Frédérique Léhon

Personal information
- Nationality: French
- Born: 29 October 1980 (age 45) Boulogne-sur-Mer, France

Sport
- Sport: Rhythmic gymnastics

Medal record
Rhythmic Gymnastics
Representing France
European Championships
| Bronze medal – third place | 1995 Prague | 3 balls/2 ribbons |

= Frédérique Léhon =

French rhythmic gymnast

Frédérique Léhon (born 29 October 1980) is a French rhythmic gymnast.

== Biography ==
Frédérique Lehon began gymnastics with the Le Réveil sports association in Boulogne-sur-mer. Quickly spotted for her abilities, she joined the Calais rhythmic and sports gymnastics club, then considered one of the best in France.

She was selected for the national team, along with Charlotte Camboulives, Caroline Chimot, Sylvie Didone, Audrey Grosclaude and Nadia Mimoun. The team finished 3rd at the 1995 Rhythmic Gymnastics European Championships in Prague (ball / ribbon) and 5th at the 1995 World Rhythmic Gymnastics Championships in Vienna, securing (for the top 8 teams) a place at the Olympic Games the following year.

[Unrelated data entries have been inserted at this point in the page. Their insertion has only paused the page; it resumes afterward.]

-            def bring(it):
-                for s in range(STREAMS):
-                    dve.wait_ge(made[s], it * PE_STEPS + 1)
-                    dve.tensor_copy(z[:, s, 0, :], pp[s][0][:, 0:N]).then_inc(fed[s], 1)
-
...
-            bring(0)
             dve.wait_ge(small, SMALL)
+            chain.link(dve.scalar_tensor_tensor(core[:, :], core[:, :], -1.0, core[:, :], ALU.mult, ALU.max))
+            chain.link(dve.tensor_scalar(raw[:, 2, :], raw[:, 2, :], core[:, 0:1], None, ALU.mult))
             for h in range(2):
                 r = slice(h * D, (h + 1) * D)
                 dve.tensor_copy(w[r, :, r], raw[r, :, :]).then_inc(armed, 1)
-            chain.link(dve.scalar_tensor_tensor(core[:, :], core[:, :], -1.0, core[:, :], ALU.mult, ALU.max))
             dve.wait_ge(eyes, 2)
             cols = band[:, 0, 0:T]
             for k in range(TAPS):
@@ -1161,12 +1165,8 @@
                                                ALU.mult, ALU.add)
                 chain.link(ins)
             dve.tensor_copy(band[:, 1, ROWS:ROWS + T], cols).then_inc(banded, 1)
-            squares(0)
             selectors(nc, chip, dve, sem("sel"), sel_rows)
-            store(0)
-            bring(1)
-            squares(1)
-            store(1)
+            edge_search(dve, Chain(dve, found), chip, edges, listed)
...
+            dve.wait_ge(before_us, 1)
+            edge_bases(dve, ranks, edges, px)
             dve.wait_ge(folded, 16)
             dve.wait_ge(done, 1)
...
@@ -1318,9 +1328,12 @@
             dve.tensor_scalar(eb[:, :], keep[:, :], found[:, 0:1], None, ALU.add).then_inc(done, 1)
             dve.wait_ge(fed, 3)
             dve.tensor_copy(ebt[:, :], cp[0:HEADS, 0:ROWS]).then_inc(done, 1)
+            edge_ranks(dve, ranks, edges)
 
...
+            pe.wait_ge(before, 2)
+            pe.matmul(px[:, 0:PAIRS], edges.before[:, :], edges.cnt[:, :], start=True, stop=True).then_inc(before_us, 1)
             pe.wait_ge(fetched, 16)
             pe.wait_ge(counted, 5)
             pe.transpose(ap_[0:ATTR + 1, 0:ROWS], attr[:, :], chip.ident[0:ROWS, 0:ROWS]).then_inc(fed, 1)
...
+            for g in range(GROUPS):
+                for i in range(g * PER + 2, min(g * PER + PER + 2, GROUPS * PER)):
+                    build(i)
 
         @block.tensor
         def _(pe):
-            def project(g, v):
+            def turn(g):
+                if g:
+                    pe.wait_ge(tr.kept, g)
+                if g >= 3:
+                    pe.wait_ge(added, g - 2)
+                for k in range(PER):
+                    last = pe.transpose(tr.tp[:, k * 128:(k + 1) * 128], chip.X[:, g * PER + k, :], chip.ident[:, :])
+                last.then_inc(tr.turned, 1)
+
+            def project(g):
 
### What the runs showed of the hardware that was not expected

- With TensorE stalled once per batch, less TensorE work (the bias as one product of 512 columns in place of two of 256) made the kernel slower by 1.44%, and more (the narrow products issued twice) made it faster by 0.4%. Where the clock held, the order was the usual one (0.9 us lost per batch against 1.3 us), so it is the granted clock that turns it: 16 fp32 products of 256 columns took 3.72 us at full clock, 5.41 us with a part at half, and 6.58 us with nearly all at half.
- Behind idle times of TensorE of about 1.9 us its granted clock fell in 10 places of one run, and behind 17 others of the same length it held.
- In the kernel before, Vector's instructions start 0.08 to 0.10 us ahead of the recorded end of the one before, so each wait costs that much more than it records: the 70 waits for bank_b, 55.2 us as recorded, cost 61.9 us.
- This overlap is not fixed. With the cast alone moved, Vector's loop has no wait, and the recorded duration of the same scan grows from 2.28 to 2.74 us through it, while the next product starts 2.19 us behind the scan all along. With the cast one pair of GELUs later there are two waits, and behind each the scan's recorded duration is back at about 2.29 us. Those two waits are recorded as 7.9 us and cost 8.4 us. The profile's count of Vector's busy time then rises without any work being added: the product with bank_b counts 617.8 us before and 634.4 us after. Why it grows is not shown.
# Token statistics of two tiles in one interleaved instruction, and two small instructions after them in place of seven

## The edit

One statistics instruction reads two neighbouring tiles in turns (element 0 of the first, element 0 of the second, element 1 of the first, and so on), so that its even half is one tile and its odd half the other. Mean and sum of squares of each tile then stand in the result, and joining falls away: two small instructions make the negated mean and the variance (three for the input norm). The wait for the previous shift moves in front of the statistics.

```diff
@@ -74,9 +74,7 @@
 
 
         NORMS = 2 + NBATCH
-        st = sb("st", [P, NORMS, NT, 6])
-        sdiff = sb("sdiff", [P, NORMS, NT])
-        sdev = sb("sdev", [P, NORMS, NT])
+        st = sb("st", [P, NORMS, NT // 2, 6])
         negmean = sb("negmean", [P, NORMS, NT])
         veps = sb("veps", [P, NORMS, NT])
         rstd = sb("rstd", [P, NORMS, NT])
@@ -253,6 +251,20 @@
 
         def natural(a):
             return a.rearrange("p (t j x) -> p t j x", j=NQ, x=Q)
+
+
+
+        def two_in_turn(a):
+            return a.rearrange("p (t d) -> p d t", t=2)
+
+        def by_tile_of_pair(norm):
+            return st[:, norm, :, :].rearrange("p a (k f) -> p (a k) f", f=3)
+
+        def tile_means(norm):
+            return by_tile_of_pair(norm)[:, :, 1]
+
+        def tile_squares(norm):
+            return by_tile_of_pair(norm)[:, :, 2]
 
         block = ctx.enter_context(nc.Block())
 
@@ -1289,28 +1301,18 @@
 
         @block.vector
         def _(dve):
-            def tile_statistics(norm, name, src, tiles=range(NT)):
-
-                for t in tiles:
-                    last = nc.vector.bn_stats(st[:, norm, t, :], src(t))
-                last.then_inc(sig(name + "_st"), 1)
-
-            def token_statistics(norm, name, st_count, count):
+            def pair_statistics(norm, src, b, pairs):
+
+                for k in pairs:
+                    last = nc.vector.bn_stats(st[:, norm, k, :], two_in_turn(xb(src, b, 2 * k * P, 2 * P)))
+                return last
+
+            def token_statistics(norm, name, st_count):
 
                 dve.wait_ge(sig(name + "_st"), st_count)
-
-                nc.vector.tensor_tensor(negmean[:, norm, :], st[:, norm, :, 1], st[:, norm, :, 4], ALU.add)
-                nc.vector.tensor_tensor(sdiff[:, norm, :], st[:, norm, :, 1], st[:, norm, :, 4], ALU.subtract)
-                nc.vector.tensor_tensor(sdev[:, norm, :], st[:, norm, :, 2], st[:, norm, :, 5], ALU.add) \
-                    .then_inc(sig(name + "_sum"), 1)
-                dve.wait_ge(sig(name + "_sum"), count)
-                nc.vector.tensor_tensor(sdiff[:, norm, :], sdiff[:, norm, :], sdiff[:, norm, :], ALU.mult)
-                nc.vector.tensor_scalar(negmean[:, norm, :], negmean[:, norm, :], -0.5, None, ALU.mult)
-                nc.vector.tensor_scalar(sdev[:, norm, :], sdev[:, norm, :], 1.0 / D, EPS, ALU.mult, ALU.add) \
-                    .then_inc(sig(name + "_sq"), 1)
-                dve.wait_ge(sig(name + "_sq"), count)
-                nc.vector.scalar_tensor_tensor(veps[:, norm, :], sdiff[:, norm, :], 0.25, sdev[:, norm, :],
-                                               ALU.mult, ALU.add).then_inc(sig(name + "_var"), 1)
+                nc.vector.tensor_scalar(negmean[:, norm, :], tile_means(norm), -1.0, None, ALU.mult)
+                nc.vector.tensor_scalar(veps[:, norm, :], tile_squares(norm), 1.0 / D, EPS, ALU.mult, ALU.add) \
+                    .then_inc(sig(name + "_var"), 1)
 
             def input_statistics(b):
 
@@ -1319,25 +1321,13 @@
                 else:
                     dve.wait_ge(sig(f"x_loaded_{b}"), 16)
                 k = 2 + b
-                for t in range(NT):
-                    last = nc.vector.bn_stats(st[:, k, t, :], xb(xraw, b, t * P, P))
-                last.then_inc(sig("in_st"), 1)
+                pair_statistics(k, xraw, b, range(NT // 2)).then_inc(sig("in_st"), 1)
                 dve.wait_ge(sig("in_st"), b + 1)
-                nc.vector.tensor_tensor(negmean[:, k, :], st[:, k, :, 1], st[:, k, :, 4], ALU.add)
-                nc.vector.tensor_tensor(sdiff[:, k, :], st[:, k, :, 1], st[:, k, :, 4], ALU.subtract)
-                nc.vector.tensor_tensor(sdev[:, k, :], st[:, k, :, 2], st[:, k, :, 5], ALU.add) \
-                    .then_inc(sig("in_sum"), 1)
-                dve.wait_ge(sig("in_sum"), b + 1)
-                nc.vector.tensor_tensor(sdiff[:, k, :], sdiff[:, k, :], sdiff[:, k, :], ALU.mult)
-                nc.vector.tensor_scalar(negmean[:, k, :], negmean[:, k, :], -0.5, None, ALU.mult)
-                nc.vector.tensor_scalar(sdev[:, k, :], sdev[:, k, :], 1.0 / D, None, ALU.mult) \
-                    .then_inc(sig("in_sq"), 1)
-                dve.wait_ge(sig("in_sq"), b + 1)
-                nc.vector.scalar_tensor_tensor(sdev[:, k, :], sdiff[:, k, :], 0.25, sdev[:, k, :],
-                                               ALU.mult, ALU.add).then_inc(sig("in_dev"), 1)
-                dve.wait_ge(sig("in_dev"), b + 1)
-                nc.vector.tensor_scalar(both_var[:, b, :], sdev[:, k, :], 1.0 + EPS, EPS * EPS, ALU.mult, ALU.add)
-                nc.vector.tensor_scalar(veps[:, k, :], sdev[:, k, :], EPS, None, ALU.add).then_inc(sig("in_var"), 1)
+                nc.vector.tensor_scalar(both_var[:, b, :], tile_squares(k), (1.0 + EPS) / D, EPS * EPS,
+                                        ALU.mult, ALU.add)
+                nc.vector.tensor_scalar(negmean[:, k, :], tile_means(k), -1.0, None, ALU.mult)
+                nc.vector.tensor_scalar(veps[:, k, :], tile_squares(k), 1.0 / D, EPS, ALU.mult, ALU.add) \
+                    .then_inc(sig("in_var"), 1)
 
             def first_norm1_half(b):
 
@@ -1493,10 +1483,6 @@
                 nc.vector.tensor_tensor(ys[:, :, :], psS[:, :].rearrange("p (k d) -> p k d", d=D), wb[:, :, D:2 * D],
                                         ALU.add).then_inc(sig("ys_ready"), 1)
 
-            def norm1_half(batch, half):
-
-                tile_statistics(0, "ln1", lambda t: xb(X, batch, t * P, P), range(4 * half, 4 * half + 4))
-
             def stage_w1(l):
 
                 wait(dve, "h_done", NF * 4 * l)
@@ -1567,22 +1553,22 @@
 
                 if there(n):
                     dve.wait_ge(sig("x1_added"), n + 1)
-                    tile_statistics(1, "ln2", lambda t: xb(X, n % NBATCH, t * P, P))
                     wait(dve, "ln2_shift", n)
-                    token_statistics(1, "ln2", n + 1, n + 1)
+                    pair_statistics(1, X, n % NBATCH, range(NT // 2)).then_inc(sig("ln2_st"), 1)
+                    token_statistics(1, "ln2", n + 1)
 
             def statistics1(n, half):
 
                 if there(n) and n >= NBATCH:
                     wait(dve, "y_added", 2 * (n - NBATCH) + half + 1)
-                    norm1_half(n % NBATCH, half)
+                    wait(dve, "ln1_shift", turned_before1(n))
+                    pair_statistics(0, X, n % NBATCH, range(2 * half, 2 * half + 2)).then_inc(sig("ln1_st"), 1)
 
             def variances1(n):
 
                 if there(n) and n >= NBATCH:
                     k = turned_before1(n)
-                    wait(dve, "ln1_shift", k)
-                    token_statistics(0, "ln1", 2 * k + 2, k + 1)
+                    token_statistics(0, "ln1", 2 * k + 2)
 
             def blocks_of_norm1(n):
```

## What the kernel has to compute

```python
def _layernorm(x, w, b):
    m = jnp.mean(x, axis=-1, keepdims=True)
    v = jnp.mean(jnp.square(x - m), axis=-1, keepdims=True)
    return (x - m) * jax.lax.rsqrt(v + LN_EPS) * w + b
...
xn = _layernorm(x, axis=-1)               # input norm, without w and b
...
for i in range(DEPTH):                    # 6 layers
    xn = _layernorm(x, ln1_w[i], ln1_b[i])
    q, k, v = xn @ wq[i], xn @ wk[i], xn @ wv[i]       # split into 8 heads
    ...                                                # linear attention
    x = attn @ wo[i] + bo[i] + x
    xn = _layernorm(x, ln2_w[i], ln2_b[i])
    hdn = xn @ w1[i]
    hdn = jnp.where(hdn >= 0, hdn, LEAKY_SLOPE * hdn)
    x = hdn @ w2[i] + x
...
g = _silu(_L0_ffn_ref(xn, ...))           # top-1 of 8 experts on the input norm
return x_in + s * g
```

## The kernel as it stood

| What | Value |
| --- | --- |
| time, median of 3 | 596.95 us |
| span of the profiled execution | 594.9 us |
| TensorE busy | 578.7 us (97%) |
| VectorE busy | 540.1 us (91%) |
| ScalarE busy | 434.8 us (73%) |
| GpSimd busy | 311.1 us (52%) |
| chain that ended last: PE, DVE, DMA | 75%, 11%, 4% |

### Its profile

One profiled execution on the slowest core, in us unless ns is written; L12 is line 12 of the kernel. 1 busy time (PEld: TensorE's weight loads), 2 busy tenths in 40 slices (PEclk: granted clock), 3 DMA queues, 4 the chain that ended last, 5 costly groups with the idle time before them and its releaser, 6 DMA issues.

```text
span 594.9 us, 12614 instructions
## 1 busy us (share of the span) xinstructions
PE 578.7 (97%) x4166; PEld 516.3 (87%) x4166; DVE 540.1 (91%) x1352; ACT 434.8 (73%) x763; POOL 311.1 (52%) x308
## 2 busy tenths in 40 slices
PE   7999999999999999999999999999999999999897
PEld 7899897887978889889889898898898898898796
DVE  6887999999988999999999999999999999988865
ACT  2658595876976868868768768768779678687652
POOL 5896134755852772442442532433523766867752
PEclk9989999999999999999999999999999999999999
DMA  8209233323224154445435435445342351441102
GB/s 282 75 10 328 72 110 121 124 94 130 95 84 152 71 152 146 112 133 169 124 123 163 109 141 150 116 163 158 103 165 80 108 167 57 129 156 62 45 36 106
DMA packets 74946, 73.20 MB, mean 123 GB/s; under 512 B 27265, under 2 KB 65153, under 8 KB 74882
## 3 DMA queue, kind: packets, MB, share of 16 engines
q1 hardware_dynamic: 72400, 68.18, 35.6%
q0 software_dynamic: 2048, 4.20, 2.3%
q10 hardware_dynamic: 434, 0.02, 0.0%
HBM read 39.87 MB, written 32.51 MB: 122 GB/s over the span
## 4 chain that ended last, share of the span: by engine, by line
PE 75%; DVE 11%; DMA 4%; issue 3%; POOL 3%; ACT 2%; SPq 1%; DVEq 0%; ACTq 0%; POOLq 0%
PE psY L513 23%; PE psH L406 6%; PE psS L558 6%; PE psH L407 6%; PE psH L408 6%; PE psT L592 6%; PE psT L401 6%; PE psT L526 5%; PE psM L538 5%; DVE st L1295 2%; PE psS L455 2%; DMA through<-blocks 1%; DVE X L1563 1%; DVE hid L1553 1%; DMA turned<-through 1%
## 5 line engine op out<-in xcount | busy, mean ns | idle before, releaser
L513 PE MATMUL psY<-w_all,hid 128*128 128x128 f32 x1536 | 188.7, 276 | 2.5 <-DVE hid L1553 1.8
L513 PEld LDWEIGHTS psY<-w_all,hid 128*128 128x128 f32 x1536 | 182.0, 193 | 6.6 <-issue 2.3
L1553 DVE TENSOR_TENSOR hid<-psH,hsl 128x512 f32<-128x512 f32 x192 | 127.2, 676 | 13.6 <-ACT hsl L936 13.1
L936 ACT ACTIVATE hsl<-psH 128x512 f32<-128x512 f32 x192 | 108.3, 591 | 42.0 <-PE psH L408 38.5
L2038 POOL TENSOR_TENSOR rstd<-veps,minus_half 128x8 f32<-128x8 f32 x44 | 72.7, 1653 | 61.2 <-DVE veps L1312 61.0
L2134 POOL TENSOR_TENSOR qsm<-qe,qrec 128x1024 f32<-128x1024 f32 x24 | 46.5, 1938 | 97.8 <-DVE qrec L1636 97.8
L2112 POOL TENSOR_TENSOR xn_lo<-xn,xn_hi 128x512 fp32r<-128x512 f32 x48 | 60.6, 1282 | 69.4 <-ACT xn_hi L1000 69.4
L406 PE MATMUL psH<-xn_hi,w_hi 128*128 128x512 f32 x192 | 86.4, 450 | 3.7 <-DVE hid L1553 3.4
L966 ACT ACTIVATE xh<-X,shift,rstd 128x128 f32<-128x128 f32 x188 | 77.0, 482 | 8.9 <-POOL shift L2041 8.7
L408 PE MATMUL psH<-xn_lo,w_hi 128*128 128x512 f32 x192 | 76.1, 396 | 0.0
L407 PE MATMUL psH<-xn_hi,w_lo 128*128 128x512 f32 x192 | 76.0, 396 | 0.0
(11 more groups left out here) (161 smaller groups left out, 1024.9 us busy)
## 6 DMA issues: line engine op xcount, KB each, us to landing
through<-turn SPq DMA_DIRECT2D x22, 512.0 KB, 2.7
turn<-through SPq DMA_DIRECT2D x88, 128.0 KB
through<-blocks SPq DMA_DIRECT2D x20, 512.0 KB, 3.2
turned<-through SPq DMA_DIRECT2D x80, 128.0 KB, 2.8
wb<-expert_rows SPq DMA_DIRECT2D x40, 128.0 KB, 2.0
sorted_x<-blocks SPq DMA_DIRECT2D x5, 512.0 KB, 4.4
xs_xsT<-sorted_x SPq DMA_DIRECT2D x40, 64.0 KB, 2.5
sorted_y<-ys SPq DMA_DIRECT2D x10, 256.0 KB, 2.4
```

At the age of 15 and a half, she competed in the women's group all-around event at the 1996 Summer Olympics. She finished in 4th place in the Ensembles competition.

Forced to end her career due to injury after the Games, she became a coach at Le Réveil and in the Paris region.
She qualified as a sports educator and set up the rhythmic gymnastics section at the La Fraternelle association in Outreau. She went on to manage a medical practice.